◆ Task item: For this exercise, copy out each line of the material below that includes "rows".

◆ Given data:

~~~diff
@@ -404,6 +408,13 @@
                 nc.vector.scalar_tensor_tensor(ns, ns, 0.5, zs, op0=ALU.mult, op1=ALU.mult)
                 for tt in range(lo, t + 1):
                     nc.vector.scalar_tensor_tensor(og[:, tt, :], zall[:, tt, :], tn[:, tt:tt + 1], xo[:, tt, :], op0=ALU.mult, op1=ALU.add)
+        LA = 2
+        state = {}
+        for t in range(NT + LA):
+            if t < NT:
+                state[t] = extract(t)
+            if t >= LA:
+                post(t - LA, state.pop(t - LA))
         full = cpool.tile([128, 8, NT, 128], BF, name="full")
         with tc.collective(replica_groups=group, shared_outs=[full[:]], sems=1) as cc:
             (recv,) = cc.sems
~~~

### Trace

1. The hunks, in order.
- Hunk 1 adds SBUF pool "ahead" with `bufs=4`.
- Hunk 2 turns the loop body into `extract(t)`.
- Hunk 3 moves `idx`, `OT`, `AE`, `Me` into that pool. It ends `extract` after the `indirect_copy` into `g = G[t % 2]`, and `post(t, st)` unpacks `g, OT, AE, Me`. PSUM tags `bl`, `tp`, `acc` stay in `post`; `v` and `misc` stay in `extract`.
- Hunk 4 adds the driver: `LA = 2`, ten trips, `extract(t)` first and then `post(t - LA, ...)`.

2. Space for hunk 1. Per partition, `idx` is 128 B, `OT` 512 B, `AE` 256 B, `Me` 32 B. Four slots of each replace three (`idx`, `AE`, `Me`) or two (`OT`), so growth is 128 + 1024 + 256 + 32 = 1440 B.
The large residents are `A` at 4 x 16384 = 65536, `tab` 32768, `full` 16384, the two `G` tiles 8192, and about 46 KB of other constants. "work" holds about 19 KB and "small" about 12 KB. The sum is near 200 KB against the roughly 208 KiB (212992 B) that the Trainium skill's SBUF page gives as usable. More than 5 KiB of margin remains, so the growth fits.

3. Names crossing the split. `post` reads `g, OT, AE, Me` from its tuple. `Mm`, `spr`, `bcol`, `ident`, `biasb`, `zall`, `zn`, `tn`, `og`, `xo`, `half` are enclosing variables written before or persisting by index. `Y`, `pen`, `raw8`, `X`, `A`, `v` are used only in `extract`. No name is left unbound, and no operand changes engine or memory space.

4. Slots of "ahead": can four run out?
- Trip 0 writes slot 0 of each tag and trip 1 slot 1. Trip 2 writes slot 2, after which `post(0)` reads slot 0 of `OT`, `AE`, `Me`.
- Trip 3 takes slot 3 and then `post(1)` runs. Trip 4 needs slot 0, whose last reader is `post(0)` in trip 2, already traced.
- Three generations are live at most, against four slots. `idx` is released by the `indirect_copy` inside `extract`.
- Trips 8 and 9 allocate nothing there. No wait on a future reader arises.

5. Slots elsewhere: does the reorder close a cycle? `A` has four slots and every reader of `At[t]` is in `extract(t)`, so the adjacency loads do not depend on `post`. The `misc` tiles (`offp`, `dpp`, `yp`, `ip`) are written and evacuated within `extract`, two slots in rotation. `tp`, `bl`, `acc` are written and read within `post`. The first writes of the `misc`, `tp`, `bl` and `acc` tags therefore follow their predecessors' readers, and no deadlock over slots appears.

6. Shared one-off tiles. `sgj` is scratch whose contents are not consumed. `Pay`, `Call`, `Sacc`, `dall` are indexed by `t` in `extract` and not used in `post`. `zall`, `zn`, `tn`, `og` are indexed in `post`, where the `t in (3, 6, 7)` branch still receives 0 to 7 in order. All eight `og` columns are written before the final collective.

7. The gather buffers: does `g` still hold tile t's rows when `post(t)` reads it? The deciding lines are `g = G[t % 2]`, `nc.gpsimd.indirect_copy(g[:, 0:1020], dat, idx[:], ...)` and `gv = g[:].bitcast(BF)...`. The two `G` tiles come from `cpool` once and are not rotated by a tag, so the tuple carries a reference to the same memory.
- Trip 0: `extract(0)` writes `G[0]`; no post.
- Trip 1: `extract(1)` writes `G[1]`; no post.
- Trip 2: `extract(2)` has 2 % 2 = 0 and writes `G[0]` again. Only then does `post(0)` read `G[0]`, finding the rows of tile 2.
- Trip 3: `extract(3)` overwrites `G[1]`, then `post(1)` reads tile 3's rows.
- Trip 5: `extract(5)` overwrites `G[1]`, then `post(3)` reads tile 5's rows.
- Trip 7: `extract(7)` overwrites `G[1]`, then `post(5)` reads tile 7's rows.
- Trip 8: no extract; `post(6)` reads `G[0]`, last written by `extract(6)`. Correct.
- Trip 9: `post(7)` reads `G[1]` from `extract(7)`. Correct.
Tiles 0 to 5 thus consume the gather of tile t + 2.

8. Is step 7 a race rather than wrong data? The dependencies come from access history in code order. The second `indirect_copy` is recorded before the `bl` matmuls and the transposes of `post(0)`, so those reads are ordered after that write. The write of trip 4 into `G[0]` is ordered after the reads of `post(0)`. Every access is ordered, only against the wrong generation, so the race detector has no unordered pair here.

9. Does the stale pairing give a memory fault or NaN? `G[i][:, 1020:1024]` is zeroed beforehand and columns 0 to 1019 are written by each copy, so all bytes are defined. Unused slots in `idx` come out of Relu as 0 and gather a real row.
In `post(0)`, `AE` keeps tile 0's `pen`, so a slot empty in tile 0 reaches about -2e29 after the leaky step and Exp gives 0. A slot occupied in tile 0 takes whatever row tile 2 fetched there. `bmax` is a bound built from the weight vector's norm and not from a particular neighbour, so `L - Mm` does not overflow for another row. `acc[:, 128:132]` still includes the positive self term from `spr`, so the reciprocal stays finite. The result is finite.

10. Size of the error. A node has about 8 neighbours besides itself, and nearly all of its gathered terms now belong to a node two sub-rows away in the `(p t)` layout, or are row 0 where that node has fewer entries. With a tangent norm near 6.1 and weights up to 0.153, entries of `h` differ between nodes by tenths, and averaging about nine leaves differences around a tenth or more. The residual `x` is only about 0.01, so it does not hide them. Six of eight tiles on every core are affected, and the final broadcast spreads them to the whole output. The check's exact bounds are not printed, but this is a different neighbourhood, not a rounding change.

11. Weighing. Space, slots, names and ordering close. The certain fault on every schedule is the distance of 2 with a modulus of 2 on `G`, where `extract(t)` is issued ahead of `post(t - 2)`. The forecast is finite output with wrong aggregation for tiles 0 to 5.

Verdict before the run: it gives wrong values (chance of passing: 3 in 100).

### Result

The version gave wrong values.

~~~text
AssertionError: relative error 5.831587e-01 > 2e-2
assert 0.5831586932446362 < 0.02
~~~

◆ Solution for this exercise:
7. The gather buffers: does `g` still hold tile t's rows when `post(t)` reads it? The deciding lines are `g = G[t % 2]`, `nc.gpsimd.indirect_copy(g[:, 0:1020], dat, idx[:], ...)` and `gv = g[:].bitcast(BF)...`. The two `G` tiles come from `cpool` once and are not rotated by a tag, so the tuple carries a reference to the same memory.
- Trip 2: `extract(2)` has 2 % 2 = 0 and writes `G[0]` again. Only then does `post(0)` read `G[0]`, finding the rows of tile 2.
- Trip 3: `extract(3)` overwrites `G[1]`, then `post(1)` reads tile 3's rows.
- Trip 5: `extract(5)` overwrites `G[1]`, then `post(3)` reads tile 5's rows.
- Trip 7: `extract(7)` overwrites `G[1]`, then `post(5)` reads tile 7's rows.
10. Size of the error. A node has about 8 neighbours besides itself, and nearly all of its gathered terms now belong to a node two sub-rows away in the `(p t)` layout, or are row 0 where that node has fewer entries. With a tangent norm near 6.1 and weights up to 0.153, entries of `h` differ between nodes by tenths, and averaging about nine leaves differences around a tenth or more. The residual `x` is only about 0.01, so it does not hide them. Six of eight tiles on every core are affected, and the final broadcast spreads them to the whole output. The check's exact bounds are not printed, but this is a different neighbourhood, not a rounding change.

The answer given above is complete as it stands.